Virus‐like particles (VLPs) constitute a powerful and flexible platform that harness the immunogenicity of viruses without compromising on safety as VLPs cannot infect nor replicate due to the absence of the viral genetic material (DNA or RNA). The use of multivalent antigen display involving complex structures such as VLPs is one method of enhancing immune responses against weak immunogens. Antigen display on the surface of VLPs improves immunogenicity compared to soluble proteins.

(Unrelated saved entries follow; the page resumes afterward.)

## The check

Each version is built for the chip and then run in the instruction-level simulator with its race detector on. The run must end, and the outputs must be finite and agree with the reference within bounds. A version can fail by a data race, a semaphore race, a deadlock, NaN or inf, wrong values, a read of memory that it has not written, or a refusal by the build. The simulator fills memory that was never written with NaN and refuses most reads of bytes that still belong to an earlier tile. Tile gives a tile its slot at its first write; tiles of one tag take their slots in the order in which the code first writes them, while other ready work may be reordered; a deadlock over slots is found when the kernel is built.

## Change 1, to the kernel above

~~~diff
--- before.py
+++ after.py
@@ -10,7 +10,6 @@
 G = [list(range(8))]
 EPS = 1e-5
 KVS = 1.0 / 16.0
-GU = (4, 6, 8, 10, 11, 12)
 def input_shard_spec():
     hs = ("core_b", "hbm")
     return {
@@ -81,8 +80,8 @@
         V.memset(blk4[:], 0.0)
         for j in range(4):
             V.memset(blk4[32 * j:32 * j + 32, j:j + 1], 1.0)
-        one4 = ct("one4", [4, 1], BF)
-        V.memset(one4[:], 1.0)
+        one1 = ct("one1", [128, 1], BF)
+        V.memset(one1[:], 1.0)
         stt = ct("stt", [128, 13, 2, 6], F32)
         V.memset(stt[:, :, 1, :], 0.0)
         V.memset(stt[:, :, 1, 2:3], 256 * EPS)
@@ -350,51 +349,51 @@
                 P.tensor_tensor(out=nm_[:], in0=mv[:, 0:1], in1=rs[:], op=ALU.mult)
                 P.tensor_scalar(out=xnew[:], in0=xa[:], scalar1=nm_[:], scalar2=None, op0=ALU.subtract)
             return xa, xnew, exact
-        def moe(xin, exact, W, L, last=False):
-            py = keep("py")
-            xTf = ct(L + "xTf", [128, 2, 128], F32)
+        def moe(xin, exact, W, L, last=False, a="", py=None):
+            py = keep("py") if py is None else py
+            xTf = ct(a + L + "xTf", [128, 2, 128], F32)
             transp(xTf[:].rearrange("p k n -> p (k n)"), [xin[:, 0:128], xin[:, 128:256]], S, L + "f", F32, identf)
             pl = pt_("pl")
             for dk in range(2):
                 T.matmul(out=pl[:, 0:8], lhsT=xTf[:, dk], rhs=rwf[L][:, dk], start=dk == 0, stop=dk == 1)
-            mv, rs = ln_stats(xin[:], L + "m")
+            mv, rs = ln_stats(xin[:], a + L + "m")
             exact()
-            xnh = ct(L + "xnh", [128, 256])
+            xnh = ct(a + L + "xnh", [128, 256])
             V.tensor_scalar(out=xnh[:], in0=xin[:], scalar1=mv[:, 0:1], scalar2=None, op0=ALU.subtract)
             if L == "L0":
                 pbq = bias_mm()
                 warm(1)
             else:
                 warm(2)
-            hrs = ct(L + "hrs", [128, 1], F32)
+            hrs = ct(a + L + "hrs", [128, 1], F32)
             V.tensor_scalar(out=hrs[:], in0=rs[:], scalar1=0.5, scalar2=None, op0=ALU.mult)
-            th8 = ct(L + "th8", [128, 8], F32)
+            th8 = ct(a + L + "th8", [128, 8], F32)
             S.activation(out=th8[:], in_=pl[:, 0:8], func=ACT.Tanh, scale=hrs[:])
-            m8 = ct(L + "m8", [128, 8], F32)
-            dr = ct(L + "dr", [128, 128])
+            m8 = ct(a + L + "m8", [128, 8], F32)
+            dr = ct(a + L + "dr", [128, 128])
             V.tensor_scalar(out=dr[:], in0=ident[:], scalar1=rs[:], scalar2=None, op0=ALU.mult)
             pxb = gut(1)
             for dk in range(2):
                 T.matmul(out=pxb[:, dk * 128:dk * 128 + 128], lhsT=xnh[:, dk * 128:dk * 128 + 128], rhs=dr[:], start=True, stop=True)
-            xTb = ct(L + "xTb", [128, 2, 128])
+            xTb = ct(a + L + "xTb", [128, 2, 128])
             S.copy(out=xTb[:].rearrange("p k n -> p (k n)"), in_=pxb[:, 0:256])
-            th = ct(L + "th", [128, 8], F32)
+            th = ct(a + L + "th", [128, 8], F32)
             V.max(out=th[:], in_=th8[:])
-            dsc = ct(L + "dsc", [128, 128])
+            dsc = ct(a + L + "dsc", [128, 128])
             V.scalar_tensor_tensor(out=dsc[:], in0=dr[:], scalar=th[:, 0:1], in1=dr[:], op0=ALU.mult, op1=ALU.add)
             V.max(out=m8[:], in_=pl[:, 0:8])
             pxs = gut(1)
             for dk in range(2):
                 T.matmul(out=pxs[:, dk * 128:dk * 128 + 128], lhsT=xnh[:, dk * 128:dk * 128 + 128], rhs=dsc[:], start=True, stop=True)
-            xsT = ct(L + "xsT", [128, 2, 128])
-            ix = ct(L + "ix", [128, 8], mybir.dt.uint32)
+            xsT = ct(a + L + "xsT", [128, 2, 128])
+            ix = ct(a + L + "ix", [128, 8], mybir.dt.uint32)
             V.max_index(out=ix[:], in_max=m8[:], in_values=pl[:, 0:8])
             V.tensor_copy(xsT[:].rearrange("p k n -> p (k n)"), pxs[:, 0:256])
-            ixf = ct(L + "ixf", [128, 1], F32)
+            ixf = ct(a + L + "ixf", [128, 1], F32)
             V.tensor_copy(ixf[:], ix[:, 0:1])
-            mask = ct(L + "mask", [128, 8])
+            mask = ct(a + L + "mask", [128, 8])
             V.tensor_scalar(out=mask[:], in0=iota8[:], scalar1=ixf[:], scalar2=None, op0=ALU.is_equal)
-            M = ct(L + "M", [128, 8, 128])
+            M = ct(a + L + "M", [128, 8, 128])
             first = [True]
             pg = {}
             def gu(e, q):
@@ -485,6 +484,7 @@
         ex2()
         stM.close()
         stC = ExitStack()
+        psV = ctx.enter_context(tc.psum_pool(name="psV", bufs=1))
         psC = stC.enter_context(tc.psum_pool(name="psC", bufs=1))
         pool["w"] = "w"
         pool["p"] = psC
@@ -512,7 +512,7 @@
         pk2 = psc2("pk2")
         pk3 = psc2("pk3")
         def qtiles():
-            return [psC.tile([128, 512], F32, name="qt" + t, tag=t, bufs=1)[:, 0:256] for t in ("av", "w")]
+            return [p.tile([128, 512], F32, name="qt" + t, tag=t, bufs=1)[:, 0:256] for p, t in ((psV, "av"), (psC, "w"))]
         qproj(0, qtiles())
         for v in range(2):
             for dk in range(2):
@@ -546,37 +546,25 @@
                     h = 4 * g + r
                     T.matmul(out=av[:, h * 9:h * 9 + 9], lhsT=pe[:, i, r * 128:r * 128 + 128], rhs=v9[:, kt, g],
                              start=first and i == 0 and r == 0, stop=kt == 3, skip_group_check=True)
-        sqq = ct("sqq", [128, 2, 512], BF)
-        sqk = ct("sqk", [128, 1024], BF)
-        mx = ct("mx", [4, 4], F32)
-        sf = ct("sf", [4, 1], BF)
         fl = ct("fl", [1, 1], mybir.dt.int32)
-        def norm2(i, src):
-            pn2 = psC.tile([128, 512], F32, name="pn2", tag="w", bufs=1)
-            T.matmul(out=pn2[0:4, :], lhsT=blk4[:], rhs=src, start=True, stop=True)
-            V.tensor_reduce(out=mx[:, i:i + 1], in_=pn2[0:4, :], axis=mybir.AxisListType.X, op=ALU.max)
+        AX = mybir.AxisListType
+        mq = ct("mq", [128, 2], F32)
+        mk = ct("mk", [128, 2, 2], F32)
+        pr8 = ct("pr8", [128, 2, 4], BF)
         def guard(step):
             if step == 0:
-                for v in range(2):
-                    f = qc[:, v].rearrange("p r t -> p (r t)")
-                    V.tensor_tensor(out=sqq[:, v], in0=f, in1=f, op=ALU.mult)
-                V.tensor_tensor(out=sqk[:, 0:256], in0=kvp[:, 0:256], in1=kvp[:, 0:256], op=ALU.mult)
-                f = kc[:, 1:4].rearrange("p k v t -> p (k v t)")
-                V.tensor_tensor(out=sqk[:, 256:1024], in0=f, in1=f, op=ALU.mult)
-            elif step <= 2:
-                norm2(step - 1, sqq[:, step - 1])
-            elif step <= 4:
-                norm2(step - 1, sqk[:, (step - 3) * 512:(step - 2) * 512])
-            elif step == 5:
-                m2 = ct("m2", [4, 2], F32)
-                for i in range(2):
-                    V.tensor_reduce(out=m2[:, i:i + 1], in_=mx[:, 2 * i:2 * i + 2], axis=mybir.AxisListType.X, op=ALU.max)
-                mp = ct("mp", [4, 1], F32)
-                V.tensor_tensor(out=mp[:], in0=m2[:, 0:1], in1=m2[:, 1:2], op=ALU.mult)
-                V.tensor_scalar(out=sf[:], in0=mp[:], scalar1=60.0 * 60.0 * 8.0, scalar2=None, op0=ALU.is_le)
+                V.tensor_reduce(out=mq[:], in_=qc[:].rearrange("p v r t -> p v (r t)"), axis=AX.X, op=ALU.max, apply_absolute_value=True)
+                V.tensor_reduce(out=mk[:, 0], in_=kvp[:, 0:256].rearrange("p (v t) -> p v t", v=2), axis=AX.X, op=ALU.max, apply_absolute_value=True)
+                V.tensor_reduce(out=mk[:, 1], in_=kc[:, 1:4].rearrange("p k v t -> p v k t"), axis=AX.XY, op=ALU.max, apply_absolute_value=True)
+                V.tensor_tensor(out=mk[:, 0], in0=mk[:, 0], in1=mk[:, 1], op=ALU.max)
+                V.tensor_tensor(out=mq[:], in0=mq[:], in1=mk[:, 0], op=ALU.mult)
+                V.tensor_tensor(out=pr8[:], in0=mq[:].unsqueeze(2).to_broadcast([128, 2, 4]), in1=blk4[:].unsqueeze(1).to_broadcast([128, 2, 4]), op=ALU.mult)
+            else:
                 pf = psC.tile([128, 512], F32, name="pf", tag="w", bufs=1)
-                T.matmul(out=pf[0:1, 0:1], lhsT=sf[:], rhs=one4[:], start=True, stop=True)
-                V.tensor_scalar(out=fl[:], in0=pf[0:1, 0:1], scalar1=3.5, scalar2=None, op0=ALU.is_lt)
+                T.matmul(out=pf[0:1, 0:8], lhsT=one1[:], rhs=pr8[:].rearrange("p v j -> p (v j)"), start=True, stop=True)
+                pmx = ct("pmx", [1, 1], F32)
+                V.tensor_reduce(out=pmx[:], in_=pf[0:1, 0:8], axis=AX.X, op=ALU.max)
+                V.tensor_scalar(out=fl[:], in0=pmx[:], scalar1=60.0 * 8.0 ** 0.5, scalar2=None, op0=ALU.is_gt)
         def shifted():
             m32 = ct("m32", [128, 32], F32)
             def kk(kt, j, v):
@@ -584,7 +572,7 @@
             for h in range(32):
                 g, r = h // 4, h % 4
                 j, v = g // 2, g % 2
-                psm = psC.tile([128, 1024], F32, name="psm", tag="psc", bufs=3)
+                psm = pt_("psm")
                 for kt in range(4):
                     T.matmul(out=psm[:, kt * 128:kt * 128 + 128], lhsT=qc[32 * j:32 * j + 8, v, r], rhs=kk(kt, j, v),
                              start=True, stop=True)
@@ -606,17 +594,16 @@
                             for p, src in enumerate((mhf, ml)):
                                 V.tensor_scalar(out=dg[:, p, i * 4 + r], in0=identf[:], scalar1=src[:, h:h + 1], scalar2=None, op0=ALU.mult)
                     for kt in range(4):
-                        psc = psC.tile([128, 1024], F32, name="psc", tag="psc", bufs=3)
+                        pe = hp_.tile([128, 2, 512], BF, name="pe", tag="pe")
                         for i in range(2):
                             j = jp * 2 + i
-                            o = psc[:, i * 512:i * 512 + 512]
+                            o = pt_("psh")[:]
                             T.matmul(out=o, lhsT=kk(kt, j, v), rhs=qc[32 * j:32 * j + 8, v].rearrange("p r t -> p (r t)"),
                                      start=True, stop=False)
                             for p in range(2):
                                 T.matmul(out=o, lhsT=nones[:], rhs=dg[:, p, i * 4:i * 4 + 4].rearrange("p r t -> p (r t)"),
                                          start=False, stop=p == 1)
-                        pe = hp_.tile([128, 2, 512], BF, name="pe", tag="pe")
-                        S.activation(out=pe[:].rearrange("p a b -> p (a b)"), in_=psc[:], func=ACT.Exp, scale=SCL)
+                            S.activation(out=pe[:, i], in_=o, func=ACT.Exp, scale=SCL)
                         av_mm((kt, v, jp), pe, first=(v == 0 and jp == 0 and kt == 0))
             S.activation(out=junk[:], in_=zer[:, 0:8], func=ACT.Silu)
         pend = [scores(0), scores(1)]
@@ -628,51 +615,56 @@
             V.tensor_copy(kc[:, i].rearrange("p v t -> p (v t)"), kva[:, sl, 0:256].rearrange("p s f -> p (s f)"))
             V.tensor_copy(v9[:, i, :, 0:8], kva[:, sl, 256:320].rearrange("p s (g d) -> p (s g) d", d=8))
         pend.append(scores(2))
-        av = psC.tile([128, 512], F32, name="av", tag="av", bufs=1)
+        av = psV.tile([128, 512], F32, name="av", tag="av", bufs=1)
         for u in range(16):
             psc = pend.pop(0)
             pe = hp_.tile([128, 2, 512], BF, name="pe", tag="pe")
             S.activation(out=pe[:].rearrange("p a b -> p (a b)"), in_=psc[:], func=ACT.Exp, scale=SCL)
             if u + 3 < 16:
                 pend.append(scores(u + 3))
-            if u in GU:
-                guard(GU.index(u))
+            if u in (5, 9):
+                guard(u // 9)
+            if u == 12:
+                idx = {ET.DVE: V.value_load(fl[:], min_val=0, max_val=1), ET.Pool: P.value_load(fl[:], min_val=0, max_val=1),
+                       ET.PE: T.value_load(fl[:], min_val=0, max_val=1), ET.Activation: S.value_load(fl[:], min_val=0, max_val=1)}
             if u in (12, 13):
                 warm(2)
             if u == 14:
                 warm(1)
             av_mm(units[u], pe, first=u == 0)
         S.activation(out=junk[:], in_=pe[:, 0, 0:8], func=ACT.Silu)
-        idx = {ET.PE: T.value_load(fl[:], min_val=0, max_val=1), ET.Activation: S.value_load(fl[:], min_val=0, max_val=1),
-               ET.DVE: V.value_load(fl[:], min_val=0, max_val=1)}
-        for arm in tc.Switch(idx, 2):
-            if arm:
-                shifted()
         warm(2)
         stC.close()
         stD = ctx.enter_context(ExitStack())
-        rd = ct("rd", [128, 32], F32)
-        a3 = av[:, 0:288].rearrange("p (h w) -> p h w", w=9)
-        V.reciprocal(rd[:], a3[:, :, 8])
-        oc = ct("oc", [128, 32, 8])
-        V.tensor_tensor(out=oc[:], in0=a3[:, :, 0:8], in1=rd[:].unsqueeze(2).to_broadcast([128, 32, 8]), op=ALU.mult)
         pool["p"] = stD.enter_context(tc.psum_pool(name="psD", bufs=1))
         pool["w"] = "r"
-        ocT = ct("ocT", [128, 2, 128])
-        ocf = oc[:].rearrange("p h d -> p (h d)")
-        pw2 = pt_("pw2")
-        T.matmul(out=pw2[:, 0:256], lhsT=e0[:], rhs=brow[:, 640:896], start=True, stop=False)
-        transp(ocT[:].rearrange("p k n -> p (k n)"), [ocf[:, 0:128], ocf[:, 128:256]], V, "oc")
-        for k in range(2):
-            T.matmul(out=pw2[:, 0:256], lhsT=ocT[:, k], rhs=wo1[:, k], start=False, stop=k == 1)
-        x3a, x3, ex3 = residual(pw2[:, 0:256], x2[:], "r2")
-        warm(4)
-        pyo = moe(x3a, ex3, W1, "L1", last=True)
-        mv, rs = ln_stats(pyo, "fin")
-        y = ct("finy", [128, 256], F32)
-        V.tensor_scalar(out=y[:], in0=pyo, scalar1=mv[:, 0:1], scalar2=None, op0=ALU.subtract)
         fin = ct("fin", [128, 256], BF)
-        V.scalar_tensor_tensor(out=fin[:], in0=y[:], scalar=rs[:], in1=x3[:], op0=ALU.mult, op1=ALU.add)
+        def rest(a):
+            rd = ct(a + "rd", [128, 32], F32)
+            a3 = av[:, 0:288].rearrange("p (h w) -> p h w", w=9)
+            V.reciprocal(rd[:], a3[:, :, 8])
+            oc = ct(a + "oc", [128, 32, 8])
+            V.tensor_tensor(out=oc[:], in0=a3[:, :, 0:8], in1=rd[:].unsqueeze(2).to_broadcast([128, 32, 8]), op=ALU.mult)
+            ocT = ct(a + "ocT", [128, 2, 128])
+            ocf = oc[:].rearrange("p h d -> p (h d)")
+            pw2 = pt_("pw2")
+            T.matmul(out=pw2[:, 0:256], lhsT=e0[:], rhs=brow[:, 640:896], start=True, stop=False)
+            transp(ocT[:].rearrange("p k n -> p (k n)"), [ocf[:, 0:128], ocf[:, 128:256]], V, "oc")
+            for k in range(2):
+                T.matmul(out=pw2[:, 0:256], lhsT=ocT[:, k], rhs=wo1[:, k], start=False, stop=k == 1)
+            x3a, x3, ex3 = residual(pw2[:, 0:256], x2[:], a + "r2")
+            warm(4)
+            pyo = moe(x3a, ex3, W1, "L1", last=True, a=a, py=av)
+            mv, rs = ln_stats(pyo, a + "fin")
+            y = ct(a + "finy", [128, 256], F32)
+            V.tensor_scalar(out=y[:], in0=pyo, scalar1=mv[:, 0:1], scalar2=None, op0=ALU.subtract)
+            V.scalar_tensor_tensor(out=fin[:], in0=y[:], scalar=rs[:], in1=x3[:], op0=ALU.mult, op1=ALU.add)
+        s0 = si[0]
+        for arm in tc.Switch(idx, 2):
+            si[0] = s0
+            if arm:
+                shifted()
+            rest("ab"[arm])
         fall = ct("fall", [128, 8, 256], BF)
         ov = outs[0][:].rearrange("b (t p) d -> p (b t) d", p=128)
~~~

In recent years, cancer immunotherapy with checkpoint inhibitors has achieved remarkable clinical outcomes in patients with advanced stages of cancer. Additionally, tumor-associated antigens and tumor-specific antigens provide an opportunity for tumor detection and destruction by the immune system. However, cancer cells have adopted several strategies to evade immune recognition, leading to a state of tumor tolerance. Biological response modifiers (such as vaccines) have the potential to fight cancer and can be used to break tumor tolerance. The vaccine must deliver a large number of selected cancer antigens to promote B cell and DC activation and antigen presentation to T cells. Antitumor immunity and local microenvironment can be strongly modulated by VLPs. With the VLP platform, it can target solid tumors or cancer stem cells (CSCs) with the potential to be used as prophylactic or therapeutic cancer vaccines, alone or in combination with chemotherapy, checkpoint inhibitors, or future therapies.
VLPs activate dendritic cells (DCs) through their interaction with pattern recognition receptors (PRRs). VLPs can attach and penetrate host cells because they conserve receptor binding sites. After immunization with VLP-based vaccines, VLP and adjuvant are recognized and internalized by DCs, inducing the release of pro-inflammatory cytokines to recruit more antigen-presenting cells (APCs) which later prompt an adaptive immune response. VLPs displaying antigenic epitopes or complete surface antigens can break B cell self-tolerance to induce therapeutic a tumor-specific B cell response.